Organ harvesters don’t waste anesthesia on donor bodies. Yet, if that donor is aware, even dimly, of their surroundings and the pain their bodies are sensing, wouldn’t that procedure qualify as the furthest thing from a “social good?”
As medical science has pushed the boundaries of the possible, we frequently encounter instances where we push beyond a moral line. Even when pursuing a praiseworthy goal, the journey can be wholly reprehensible. In mid-20th century Germany, great strides in understanding human physiology, function and disorder were made, but at the cost of humanity itself.
Human experimentation without restriction resulted in medical insights, which under different circumstances would be laudable advancements in medicine, but in reality, were so repugnantly obtained they were rendered less than worthless, they were anathema to medicine itself.
As technology is increasingly brought to bear on the various maladies and complaints of mankind, the temptation to step beyond the line of propriety is ever-present, and too often indulged.
The Uniform Determination of Death Act – which is no act in the legislative sense, but rather a protocol adopted largely by consensus – originally laid out some fairly stark lines, but as the “possible” in medicine became the “profitable,” these lines have been smudged into near invisibility.
The “Dead Donor Rule,” which in essence states that organ harvesting cannot be done until the donor is indeed dead, nor can the act of harvesting bring about the death of the donor, while not a legal proscription, has always been the governing principle under which organ transplantation takes place in the United States.
Once groused about under the breath of those medicos who saw it as an obstacle to be overcome, the rule is now all but dead as physicians’ groups and organ donation organizations have declared it outdated and inappropriate for the modern complexities of transplantation.
The meaning of words like “permanent,” and “irreversible” are being challenged by transplantation advocates who are increasingly discovering advances in medical tech don’t merely benefit their particular bailiwick, but also offer greater insight into the meaning of brain death, and circulatory death.
Death was once defined as blue, lifeless and cold, but now comes in many shades and temperatures, depending on the definition.

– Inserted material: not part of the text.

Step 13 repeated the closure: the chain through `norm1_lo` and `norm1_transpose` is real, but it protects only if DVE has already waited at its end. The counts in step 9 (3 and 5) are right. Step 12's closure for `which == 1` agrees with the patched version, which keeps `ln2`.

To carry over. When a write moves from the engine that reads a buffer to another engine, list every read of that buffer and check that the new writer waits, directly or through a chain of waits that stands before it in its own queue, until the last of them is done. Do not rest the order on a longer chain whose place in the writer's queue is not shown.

A person today can be pink, warm, and functioning, and still be considered dead for the purposes of organ harvesting.
The silver platter boon to transplantation we call “brain death,” is meant to describe someone whose brain functions have irreversibly ceased, leaving only a body operating minimally, with artificial, mechanical support. However new diagnostic tools have revealed this to be an unjustified assumption in far more cases than previously thought.
With mechanical ventilation, “brain dead” individuals still maintain a wide array of biological functions, including circulation, respiration, wound healing, infection fighting, temperature regulation, and secretion of neurohormones. Some have even gestated a fetus. They are not dead according to the established biological conception of death.
Moreover, many of these functions are entirely directed by the brain, putting the lie to the idea that brain functions have “irreversibly ceased.”
Some counter this argument by pointing to the necessity of mechanical ventilation, suggesting the ventilator is acting as a “life substitute.” This point falls apart when one considers that a ventilator only pushes air in and out of a patient. The patient’s body has to negotiate the oxygen transfer, the myriad processes of blood oxygenation, and removal of waste products at the cellular level, etc.
Clearly there’s a lot more going on than a simple air handling, HVAC operation.
The current rush to redefine the Uniform Determination of Death Act is both unseemly and starkly mercenary. Same goes for advocating the abandonment of the “Dead Donor Rule.”
If any changes need to be made at this juncture, it would be to strengthen both guiding principles by adopting them as law. Until we have a much deeper understanding of brain function, anything less restrictive is brutally inhumane.